Thanks Bernita. Those are the moments I like my muse, when he comes up with cool little ideas like that. :)

The brothers are very different and there's a lot of tension, but both would go any length to save the other.

Yes, there's the sea breeze and what it means for Alastair, there's the characters' ability to tell by the smell of the air if there'll be fog (a skill pretty much lost today, except with some peasants), and there's Niall' prejudice that towns stink.

Bonnie Calhoun said...

Good piece Gabriel...but no descriptions that are helpful for the Vietnam war! LOL!

Bernita said...

Indeed, Gabriele, should have mentioned them - just got carried away in my delight at the natural detail with the dagger.

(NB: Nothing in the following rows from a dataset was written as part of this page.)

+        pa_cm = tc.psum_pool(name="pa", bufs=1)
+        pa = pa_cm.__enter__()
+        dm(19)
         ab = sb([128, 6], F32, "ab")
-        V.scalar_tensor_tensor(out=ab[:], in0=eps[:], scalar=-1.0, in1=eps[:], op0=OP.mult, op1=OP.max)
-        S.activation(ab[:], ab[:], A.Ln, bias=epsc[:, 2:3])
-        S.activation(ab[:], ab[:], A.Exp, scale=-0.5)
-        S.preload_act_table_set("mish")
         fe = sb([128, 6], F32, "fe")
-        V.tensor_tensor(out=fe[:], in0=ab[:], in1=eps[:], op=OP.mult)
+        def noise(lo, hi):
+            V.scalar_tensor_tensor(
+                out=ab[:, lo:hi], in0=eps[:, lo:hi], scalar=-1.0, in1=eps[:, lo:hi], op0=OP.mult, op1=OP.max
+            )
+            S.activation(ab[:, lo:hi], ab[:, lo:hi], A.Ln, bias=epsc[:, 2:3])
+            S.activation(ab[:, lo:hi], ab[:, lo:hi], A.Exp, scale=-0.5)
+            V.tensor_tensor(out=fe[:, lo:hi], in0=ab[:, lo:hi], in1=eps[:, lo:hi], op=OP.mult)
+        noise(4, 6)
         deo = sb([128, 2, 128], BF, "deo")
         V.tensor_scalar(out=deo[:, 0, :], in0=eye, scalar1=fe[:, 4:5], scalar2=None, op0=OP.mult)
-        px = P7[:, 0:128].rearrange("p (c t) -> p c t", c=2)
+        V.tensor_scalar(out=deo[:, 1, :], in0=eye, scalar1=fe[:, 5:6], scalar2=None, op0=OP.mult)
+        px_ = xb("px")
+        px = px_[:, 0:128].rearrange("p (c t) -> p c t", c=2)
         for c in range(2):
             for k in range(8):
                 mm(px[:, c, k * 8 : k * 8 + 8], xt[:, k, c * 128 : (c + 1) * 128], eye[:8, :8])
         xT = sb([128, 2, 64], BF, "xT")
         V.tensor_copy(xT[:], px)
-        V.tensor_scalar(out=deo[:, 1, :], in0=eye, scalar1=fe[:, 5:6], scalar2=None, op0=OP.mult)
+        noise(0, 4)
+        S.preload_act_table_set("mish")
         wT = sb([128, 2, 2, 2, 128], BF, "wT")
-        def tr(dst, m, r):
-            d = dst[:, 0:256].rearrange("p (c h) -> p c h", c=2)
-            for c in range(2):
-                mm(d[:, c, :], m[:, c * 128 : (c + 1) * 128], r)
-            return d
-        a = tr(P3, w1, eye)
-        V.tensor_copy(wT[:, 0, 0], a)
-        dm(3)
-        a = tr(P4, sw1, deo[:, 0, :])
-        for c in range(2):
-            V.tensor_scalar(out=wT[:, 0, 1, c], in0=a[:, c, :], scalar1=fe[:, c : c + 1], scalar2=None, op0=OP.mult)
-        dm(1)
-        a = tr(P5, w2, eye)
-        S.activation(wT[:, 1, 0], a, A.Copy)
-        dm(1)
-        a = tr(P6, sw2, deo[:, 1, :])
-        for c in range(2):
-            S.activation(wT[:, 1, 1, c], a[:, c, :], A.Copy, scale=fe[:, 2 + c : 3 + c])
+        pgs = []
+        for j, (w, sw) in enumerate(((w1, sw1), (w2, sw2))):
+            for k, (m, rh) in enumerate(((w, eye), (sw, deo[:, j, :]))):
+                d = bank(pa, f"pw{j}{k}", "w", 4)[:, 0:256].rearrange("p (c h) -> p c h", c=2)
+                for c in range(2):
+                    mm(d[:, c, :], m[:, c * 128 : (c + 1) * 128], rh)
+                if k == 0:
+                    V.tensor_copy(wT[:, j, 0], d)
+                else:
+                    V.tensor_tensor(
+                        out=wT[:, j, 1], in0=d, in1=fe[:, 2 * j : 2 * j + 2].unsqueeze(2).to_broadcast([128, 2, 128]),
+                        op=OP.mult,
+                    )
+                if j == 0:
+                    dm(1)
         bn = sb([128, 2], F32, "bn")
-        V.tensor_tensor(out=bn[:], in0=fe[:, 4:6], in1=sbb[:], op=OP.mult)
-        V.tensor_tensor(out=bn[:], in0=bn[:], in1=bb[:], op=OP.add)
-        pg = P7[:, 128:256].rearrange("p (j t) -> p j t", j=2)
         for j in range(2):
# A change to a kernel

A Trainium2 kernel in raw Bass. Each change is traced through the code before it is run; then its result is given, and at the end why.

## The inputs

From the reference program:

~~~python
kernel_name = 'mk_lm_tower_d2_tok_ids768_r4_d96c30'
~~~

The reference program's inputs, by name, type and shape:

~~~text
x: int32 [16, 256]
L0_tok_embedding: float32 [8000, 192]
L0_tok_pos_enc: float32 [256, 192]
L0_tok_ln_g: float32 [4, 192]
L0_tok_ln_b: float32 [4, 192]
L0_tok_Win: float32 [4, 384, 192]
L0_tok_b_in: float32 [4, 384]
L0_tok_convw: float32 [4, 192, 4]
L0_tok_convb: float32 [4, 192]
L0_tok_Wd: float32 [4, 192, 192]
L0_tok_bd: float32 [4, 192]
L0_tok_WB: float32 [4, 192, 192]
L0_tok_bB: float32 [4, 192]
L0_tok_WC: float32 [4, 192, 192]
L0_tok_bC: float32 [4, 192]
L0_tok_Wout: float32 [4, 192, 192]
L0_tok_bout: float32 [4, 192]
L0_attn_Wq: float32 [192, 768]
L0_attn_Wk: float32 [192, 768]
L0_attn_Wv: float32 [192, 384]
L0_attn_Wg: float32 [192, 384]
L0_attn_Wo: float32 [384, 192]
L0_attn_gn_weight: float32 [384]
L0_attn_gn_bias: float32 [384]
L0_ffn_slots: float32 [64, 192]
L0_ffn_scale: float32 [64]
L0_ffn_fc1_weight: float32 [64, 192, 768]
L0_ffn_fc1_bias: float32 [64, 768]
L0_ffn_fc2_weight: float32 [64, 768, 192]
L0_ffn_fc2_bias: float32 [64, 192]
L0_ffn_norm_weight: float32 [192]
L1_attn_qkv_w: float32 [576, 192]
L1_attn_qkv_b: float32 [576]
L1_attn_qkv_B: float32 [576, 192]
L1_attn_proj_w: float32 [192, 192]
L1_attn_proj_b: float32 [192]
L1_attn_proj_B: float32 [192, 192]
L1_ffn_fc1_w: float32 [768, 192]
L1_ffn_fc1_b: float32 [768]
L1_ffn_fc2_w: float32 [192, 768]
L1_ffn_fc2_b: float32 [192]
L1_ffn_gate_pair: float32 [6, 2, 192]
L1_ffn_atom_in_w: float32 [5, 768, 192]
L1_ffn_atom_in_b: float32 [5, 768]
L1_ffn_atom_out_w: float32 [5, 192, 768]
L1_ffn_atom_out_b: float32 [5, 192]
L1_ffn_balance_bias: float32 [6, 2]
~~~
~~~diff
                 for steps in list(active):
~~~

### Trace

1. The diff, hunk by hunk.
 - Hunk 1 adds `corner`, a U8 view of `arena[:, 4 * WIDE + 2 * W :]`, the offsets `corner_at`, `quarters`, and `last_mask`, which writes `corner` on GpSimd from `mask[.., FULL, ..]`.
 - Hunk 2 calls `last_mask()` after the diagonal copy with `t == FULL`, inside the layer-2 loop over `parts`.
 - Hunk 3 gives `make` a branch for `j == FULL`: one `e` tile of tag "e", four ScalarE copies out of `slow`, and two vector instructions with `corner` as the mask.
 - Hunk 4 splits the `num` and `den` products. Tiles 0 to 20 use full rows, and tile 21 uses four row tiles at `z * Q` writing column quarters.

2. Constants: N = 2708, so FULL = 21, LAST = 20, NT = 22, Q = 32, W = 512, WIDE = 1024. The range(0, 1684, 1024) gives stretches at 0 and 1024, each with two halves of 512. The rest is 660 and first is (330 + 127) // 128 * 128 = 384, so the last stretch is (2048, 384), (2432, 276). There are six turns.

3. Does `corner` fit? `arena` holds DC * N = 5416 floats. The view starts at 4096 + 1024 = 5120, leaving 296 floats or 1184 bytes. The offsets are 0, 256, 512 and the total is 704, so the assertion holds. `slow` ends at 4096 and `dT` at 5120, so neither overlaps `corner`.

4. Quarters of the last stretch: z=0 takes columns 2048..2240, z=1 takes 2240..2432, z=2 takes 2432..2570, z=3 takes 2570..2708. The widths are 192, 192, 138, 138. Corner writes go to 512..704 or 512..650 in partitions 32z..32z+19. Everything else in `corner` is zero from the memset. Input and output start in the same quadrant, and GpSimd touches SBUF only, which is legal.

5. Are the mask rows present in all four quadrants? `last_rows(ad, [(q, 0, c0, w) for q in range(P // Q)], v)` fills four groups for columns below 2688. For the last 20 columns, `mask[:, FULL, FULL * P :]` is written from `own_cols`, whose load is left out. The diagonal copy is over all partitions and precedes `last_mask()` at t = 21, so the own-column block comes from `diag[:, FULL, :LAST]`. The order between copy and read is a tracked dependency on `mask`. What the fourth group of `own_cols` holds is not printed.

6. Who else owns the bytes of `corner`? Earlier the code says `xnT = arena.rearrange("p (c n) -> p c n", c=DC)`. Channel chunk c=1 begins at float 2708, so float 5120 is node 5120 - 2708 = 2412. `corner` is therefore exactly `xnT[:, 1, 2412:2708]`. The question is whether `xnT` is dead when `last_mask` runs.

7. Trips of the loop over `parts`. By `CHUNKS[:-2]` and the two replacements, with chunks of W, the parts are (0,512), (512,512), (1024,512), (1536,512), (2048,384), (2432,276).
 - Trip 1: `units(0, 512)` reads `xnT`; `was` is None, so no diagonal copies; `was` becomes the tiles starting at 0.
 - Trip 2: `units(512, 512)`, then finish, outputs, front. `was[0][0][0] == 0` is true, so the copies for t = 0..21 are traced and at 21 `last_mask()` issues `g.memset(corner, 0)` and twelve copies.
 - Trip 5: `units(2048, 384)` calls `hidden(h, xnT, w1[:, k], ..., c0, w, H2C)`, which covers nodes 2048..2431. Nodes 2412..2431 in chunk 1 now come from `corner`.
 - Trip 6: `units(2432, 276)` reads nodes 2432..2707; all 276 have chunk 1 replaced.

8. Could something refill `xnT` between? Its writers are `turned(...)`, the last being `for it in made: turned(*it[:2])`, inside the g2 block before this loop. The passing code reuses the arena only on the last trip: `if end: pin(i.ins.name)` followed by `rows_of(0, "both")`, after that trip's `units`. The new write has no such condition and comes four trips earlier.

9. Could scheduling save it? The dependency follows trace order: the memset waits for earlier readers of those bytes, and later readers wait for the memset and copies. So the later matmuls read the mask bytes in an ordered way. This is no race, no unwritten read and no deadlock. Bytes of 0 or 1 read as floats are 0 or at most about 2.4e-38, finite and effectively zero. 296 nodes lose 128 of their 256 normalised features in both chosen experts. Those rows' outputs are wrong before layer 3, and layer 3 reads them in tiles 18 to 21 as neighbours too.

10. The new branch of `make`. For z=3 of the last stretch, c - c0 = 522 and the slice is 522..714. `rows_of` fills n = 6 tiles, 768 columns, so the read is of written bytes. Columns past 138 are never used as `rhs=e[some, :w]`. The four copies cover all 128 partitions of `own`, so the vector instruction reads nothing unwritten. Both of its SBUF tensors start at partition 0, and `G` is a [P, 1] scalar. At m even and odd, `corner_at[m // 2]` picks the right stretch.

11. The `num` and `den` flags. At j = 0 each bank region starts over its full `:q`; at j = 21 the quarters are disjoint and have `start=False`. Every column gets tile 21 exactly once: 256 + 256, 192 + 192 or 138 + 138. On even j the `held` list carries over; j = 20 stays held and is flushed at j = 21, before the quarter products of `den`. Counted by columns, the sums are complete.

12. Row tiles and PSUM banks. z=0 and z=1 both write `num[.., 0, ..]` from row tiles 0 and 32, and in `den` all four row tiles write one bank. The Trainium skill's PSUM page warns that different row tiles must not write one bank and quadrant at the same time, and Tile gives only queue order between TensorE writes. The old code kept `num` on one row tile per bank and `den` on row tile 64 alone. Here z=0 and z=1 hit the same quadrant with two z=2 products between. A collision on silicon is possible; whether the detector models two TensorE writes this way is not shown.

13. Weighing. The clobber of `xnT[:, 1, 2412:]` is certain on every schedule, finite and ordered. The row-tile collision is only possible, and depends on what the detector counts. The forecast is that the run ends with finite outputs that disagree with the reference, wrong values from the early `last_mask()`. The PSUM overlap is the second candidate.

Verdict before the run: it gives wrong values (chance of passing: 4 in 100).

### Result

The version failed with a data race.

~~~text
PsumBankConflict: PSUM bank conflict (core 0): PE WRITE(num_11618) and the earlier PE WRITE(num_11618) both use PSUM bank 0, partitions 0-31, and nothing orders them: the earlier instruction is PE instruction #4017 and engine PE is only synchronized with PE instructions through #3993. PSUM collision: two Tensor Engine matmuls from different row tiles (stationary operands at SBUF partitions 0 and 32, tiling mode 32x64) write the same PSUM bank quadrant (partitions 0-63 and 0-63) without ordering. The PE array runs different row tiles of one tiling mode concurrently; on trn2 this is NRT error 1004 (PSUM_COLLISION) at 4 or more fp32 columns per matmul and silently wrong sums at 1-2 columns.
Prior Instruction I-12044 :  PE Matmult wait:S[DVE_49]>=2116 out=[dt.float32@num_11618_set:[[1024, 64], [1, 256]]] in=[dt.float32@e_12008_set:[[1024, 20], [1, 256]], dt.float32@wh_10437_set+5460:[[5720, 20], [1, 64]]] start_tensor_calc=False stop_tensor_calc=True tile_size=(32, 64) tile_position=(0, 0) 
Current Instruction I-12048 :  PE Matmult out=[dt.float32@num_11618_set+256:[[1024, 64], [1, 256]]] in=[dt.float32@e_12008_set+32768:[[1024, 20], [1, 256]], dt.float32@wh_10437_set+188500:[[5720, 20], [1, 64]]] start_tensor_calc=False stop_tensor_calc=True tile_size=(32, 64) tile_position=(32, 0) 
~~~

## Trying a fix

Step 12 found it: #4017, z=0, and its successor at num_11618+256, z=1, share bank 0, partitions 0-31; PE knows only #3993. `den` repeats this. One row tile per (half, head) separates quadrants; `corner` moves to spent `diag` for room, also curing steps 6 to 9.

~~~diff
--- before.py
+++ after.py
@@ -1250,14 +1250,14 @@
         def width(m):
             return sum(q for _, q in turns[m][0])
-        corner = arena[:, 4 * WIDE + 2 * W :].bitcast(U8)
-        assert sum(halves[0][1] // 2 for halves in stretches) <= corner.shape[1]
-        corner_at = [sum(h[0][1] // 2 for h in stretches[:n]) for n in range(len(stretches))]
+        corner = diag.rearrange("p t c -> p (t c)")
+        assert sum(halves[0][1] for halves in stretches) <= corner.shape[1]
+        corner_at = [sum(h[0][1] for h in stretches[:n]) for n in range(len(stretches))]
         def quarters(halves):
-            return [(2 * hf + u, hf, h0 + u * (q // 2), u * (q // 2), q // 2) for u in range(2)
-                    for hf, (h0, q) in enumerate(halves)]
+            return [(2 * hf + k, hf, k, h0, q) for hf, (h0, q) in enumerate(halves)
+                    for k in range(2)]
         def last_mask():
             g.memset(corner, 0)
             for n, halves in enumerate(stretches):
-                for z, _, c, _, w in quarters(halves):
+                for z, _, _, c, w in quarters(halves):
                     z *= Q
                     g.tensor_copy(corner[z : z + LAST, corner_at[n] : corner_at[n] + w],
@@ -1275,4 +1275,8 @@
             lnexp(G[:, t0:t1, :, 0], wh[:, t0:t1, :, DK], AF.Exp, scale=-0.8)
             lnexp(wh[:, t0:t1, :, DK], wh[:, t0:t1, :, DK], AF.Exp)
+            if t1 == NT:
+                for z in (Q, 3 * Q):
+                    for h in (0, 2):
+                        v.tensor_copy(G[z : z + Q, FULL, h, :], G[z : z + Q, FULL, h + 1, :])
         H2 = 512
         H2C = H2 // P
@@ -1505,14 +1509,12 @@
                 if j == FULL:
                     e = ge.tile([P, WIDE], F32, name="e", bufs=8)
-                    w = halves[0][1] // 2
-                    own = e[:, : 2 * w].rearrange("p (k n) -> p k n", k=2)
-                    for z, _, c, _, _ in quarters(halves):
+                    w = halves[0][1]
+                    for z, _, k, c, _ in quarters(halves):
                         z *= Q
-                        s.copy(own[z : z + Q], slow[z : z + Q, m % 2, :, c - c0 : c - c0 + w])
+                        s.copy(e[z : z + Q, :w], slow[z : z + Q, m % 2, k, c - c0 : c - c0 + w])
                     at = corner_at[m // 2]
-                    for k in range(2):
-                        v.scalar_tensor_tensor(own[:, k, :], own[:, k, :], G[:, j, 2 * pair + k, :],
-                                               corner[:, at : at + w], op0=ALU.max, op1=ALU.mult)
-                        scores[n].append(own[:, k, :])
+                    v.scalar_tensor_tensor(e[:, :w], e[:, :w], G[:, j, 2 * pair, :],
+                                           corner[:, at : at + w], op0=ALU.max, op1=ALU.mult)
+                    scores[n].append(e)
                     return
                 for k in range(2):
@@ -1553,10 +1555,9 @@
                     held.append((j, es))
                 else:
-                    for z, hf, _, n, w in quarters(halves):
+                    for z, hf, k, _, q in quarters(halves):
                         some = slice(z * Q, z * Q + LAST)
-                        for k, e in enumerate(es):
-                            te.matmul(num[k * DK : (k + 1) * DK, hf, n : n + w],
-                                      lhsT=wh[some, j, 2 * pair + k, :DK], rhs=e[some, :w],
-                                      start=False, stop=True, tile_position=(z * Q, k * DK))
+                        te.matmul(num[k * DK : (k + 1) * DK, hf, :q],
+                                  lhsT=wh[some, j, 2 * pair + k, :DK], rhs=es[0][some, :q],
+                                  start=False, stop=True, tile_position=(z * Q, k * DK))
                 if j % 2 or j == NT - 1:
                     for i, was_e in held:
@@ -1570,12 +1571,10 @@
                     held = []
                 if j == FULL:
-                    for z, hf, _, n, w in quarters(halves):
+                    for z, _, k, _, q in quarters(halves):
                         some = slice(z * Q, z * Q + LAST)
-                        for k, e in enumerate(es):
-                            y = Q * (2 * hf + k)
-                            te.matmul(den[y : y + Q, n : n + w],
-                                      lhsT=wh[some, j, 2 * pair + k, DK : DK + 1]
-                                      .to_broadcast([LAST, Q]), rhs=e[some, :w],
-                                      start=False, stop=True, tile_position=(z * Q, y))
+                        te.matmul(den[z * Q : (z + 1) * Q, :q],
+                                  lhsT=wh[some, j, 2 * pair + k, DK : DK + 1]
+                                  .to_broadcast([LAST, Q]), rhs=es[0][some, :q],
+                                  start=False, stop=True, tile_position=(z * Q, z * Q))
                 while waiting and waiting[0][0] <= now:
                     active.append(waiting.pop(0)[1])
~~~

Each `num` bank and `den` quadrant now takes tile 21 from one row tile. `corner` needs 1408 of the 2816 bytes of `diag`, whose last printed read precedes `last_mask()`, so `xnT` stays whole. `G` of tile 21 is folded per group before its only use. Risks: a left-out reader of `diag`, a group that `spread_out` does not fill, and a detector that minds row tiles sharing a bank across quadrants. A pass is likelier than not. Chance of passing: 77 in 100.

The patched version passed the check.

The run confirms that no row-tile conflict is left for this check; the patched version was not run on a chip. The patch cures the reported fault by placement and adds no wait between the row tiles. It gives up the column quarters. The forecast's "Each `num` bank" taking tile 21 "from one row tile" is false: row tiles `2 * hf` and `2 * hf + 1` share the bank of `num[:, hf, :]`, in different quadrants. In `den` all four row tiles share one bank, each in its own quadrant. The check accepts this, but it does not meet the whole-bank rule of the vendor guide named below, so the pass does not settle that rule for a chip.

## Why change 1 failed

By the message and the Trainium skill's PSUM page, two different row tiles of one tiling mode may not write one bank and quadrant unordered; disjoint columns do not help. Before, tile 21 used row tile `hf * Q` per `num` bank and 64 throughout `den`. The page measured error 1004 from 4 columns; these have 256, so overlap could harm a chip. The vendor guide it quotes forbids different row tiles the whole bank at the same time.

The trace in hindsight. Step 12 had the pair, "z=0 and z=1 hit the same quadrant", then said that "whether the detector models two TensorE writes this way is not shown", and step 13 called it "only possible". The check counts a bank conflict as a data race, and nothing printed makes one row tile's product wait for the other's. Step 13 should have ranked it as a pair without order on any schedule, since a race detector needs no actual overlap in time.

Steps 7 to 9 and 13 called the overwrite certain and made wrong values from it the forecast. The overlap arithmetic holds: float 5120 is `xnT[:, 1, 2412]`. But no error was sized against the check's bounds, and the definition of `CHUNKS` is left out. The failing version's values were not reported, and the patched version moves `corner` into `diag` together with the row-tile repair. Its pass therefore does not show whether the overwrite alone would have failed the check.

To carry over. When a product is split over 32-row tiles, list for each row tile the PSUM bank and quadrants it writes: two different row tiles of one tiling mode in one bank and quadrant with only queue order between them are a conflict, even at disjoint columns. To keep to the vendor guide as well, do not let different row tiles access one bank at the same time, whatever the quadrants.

Smell > weather> survival.
Smell may be one component of an automatic computation of approaching weather( temperature/clouds) but is often described as smell ( air smells like snow, for example.)Realism tool/authentic to any time prior weathermen on radio/TV.

Smell as a character/attitude clue.
Have used that one myself - woman referrs to having seen some "sneaking,stinking foreigners" and is dismissed because our hero assumes she's just exhibiting regional prejudice, that a " stinking foreigner" is anyone from north of the Wall or south of the Downs.

Even today, people in small towns may describe incomers as "from away."
These prejudices still exist.

Sam said...

Nice excerpt Gabriele! And a good example of using all the senses!